*** Block opens ***

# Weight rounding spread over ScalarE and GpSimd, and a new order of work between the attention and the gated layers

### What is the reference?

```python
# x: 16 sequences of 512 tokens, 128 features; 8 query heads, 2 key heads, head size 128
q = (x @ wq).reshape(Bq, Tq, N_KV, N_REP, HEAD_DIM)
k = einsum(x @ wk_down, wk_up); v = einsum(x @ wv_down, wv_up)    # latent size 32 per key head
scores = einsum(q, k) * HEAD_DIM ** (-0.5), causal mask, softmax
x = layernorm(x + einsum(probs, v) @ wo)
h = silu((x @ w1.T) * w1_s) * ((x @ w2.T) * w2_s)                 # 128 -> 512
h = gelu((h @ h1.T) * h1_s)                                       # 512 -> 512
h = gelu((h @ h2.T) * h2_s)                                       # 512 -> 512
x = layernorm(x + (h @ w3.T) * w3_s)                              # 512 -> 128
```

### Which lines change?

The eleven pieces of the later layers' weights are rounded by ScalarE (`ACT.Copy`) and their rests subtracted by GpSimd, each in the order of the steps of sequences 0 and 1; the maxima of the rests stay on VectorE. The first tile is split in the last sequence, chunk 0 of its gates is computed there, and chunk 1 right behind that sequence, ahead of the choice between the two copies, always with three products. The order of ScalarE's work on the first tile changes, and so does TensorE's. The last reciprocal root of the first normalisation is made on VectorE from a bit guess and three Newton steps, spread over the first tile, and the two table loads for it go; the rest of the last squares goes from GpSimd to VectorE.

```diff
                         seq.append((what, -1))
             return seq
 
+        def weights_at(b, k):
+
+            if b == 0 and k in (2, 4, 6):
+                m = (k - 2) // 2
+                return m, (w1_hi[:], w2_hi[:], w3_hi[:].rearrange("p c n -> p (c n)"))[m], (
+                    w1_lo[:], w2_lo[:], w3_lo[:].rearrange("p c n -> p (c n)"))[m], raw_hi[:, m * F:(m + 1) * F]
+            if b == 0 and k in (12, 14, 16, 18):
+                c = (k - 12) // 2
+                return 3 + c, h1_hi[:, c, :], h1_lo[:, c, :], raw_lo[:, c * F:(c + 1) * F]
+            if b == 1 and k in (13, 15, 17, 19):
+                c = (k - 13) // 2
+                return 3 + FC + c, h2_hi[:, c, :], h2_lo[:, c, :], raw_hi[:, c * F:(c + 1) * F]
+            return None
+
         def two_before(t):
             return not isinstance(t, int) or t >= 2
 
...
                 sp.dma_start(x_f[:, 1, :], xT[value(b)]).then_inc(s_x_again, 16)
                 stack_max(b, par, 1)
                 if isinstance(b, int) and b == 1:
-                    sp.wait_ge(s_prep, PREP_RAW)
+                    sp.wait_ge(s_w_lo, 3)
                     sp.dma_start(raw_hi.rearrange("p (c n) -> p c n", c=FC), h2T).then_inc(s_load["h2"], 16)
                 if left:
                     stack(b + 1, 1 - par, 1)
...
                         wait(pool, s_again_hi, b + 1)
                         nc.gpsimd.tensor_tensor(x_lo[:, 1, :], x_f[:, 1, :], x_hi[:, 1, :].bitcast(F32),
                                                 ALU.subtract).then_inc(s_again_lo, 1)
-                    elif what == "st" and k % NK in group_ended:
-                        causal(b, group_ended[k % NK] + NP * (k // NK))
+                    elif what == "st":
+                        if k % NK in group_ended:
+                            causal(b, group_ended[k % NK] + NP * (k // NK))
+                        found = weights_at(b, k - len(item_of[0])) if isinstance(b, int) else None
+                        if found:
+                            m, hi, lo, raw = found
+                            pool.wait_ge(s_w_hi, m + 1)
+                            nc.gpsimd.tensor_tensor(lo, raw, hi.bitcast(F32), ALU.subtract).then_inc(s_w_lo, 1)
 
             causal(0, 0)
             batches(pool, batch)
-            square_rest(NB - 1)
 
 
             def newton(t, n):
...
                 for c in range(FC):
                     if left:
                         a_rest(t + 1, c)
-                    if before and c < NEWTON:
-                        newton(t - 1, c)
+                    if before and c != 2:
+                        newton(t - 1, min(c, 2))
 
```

*** Block closes ***
*** Block opens ***

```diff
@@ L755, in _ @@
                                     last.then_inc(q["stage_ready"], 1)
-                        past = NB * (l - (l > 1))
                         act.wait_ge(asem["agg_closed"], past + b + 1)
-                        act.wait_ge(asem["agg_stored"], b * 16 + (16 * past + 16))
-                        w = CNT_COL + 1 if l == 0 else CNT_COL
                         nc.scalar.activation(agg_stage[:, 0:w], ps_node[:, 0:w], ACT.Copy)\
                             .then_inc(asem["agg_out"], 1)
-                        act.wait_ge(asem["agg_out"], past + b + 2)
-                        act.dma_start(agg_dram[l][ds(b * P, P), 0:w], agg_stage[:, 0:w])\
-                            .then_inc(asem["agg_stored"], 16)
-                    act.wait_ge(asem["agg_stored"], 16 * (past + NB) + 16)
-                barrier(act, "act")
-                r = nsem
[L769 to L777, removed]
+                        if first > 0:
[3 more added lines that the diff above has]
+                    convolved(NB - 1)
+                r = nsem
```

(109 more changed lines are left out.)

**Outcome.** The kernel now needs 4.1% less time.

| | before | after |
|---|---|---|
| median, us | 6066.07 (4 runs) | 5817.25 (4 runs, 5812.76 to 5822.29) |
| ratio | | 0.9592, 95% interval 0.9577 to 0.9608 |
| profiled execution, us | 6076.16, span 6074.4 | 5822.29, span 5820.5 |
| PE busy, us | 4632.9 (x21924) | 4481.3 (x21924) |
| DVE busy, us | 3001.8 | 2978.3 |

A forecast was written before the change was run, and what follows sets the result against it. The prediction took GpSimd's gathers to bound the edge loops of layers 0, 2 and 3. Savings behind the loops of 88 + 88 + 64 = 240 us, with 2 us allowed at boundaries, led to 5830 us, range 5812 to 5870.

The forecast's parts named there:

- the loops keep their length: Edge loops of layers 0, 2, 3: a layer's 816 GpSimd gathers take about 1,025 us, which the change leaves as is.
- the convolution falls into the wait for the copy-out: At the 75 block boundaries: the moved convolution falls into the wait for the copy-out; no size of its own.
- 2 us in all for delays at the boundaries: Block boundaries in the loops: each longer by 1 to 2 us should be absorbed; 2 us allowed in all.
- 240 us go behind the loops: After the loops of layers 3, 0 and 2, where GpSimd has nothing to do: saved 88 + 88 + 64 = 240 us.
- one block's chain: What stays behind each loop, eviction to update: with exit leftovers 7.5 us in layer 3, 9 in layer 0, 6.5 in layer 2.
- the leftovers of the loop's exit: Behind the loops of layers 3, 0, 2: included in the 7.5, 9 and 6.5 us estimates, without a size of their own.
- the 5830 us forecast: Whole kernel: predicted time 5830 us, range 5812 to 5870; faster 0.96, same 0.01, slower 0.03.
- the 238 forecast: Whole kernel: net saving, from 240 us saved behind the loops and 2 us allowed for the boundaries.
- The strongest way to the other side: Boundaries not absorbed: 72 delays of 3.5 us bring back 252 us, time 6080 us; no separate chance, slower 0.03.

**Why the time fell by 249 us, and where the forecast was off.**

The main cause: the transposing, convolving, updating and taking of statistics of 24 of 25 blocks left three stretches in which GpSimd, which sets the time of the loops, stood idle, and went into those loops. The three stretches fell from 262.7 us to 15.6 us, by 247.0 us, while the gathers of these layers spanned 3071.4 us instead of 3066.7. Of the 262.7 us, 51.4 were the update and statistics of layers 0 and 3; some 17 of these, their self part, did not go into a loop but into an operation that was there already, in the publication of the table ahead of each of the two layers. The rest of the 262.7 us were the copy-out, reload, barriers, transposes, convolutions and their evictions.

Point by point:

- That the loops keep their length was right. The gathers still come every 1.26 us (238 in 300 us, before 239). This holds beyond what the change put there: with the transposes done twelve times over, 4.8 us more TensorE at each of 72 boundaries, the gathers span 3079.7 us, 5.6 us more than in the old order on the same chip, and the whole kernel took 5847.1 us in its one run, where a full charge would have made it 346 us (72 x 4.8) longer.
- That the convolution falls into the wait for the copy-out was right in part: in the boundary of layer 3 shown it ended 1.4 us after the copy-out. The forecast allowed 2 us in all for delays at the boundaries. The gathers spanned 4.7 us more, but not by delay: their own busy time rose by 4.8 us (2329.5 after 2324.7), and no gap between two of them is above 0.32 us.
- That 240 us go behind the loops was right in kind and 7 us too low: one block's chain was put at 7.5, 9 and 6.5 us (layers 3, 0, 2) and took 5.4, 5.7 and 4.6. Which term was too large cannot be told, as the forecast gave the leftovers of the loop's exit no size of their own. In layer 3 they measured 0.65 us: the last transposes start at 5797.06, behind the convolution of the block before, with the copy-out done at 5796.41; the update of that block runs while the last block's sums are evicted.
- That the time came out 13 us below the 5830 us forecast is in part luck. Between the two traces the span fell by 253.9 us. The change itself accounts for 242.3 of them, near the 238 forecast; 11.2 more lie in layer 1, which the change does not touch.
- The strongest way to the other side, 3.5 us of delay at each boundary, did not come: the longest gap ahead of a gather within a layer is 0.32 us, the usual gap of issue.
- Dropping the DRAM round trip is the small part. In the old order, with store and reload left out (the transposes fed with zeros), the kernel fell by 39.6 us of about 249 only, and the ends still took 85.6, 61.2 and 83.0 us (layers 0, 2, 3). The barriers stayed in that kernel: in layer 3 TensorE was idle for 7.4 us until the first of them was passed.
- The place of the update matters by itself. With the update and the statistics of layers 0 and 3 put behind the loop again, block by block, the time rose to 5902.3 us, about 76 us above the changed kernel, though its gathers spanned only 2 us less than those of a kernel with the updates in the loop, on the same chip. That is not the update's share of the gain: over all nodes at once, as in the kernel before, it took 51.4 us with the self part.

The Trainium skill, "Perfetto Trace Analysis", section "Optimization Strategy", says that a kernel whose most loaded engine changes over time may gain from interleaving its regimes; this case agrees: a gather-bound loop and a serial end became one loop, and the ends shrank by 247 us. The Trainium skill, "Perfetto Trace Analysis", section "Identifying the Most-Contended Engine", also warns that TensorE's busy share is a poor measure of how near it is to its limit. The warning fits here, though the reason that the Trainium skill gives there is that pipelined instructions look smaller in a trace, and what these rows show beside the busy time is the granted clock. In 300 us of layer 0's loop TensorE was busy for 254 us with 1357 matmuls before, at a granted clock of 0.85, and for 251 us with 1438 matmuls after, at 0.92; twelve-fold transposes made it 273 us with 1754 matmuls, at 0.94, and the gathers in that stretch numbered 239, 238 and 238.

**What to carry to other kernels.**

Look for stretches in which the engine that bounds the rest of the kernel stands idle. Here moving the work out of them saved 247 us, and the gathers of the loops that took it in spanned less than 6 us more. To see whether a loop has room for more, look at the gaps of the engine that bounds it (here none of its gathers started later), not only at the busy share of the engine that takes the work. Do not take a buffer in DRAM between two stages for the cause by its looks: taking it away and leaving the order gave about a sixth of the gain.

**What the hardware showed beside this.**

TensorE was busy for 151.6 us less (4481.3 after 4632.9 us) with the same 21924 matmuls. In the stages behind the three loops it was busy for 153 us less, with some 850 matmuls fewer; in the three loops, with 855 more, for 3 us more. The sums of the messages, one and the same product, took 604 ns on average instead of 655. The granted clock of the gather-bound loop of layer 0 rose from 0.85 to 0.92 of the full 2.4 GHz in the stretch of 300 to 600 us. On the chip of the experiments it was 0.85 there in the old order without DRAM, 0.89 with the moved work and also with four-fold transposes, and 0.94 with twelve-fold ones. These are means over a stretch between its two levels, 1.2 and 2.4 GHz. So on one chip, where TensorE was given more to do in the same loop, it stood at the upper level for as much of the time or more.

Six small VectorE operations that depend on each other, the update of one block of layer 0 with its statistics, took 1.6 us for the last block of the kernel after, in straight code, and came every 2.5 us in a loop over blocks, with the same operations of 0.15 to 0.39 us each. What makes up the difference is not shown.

*** Block closes ***

> WHAT THE TASK ASKS
Where a line of the data contains "absorbed", include it in the tally, and answer with the tally alone.

> EXERCISE RESULT
2